History

United Kingdom
- Builder: John Scott & Co., Fort Gloucester, Calcutta
- Launched: 30 March 1824
- Fate: Last listed in 1847

General characteristics
- Tons burthen: 208, or 225, or 22578⁄94, or 226, or 233 (bm)
- Length: 92 ft 5 in (28.2 m)
- Beam: 22 ft 10 in (7.0 m)

= Marquis of Lansdown (1824 ship) =

Marquis/Marquess of Lansdown/Lansdowne was launched at Calcutta in 1824. She was initially a "country ship", trading east of the Cape of Good Hope. She then sailed to Port Jackson, but plans to establish a packet service between Australia and Calcutta, including taking tea from India to Australia under a licence from the British East India Company (EIC), did not work out. She then sailed to England and became a whaler, making four voyages to the British southern whale fishery between 1829 and 1845. She was last listed in 1847.

==Career==
Marquis of Lansdown was lasted in the 1827 volume of the East-India register and directory. 1827 with W.Heathorne, master, and Palmer and Co., owners. The volume for the next year showed her with R.Royes, master, and John Lord, owner.

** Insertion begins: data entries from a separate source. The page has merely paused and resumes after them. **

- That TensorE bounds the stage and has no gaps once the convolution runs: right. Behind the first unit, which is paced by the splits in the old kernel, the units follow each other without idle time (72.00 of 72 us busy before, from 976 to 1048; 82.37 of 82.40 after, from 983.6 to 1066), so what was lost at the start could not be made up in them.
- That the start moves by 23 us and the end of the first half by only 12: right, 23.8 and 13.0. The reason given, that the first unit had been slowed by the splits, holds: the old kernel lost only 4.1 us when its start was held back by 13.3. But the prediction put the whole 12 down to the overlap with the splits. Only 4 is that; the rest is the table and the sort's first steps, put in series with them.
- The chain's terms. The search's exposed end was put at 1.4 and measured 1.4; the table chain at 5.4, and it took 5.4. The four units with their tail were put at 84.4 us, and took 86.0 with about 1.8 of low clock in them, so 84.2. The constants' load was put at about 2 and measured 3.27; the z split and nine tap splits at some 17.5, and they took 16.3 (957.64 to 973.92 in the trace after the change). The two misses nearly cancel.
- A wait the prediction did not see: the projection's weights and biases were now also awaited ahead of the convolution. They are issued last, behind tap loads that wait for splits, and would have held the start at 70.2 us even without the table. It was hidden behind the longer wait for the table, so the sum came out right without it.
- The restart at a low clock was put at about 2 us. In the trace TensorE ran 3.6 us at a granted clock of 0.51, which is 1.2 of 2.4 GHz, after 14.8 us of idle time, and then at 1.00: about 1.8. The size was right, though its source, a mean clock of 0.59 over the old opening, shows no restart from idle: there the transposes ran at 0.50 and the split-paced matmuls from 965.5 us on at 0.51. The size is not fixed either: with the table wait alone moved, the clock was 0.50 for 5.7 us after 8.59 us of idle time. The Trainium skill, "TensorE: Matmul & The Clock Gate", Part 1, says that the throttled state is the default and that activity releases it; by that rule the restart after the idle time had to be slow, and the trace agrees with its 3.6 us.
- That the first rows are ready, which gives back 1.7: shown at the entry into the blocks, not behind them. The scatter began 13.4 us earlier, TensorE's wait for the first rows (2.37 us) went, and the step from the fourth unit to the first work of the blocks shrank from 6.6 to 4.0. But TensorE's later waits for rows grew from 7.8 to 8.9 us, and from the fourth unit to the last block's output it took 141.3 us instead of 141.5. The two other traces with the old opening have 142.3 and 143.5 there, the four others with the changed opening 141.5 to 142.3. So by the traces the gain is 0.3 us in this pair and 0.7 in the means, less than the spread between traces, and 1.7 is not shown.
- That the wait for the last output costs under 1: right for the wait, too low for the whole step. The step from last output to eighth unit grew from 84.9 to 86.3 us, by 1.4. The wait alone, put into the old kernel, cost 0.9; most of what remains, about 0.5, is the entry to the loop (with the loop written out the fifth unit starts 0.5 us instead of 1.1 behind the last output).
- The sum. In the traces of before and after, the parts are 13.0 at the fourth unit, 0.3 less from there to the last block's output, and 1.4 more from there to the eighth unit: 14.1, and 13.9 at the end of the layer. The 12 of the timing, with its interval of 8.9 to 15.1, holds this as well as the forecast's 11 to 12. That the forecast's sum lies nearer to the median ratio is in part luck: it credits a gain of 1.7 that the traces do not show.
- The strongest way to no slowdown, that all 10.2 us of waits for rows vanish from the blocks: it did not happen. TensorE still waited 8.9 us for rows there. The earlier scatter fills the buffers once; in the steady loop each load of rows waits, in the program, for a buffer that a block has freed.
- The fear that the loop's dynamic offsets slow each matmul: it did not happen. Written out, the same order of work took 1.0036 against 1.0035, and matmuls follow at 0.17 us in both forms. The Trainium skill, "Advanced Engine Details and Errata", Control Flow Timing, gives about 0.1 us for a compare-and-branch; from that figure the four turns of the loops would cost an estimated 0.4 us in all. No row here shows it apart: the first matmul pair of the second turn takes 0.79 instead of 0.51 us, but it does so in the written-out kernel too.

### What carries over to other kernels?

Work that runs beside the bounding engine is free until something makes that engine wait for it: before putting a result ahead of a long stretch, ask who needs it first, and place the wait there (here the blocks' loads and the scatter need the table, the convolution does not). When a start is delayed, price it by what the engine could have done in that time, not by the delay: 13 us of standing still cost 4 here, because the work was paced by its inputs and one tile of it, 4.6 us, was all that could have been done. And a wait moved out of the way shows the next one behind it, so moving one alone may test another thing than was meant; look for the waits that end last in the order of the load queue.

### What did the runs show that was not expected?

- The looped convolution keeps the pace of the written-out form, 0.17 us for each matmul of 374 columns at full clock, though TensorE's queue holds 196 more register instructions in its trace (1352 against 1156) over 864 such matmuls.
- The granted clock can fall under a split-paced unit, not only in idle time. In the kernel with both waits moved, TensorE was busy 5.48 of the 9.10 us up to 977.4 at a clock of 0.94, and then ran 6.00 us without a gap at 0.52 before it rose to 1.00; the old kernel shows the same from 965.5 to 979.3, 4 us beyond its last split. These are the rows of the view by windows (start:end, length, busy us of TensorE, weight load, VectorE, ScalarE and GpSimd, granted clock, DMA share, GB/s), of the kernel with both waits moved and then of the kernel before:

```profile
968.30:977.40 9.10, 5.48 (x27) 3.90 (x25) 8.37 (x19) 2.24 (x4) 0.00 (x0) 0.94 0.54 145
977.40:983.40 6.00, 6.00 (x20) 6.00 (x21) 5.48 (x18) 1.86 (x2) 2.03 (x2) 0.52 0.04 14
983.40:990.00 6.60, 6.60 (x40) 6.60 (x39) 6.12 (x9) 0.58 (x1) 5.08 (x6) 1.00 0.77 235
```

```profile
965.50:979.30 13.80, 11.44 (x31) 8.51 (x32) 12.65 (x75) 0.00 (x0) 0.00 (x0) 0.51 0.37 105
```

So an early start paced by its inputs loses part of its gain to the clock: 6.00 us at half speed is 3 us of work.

Marquis of Lansdown, G.Noyes, master, arrived at Hobart on 8 January 1827 from Calcutta, Sincapore, and Batavia, the last of which she had left on 12 November 1826. She was carrying two runaway convicts from Sydney, and four soldiers being transported to New South Wales as punishment. She also carried cargo and passengers. On 30 January she sailed for Sydney, and arrived there on 12 February, together with her six prisoners. On 10 March she sailed back to Hobart; from there she sailed back to Calcutta. Her owner, Mr. John Lord, who had come out from Calcutta on her, intended for her to re-establish trade between Australia and Calcutta, with Marquis of Lansdown being able to carry Indian products, such as tea, by virtue of sailing under a licence from the British East India Company. She arrived at Hobart on 20 March with a cargo of tea. (Note: Marquis of Lansdown and , which also had been built in India, had each obtained a license to trade in tea for two years, with any port eastward of the Cape of Good Hope. Dotterel, however, was wrecked in March 1827.) On 6 April Marquis of Lansdown sailed for Sydney and Calcutta, and she arrived there on 16 April. On 19 May she sailed for Calcutta.

John Lord's plans appear not to have come to fruition. The 1829 volume of East-India register and directory showed her with R.Royce, master, but Palmer & CO., owners. In March 1829 she had sailed to England from Australia. She then appeared in Lloyd's Register (LR) for 1829.

| Year | Master | Owner | Trade | Source |
|---|---|---|---|---|
| 1829 | Plant | Templer & Co. | London–South Seas | LR |

Although LR carried her owner as H.Templer, Templer & Co. were her ship's husband. Her owner was Somes & Co.

1st whaling voyage (1829–1832): Captain W. Plant sailed on 29 October 1829. LR showed her as having sailed on 1 November for Japan and Timor. Marquis of Lansdown returned on 2 November 1832 with 100 casks of whale oil that she had gathered in the Pacific near Guam and the Japan grounds.

2nd whaling voyage (1833–1836): Captain Plant sailed on 1 February 1833. Marquis of Lansdown returned on 20 December 1836 with 500 casks of whale oil that she had gathered in the waters around Timor. On 18 June 1835 she had been of Battogada.

3rd whaling voyage (1837–1841): Captain Plant sailed on 15 August 1837. Marquis of Lansdown returned on 27 April 1841 with 143 tuns of whale oil that she had gathered in the waters around Timor.

4th whaling voyage (1841–1845): Captain Plant sailed on 27 September 1841. Marquis of Lansdown returned on 26 August 1845 with 400 casks (126 tuns) of whale oil that she had gathered in the waters around Timor.

Marquis of Lansdown underwent a change of master and owner, as well as repairs on her return from her last whaling voyage.

| Year | Master | Owner | Trade | Source & notes |
|---|---|---|---|---|
| 1845 | R.White | Trapp & Co. | London | LR; small repairs 1846 |
| 1847 | R.Waite | Trapp & Co. | London | LR; small repairs 1846 |

==Fate==
Marquis of Lansdown was last listed in 1847.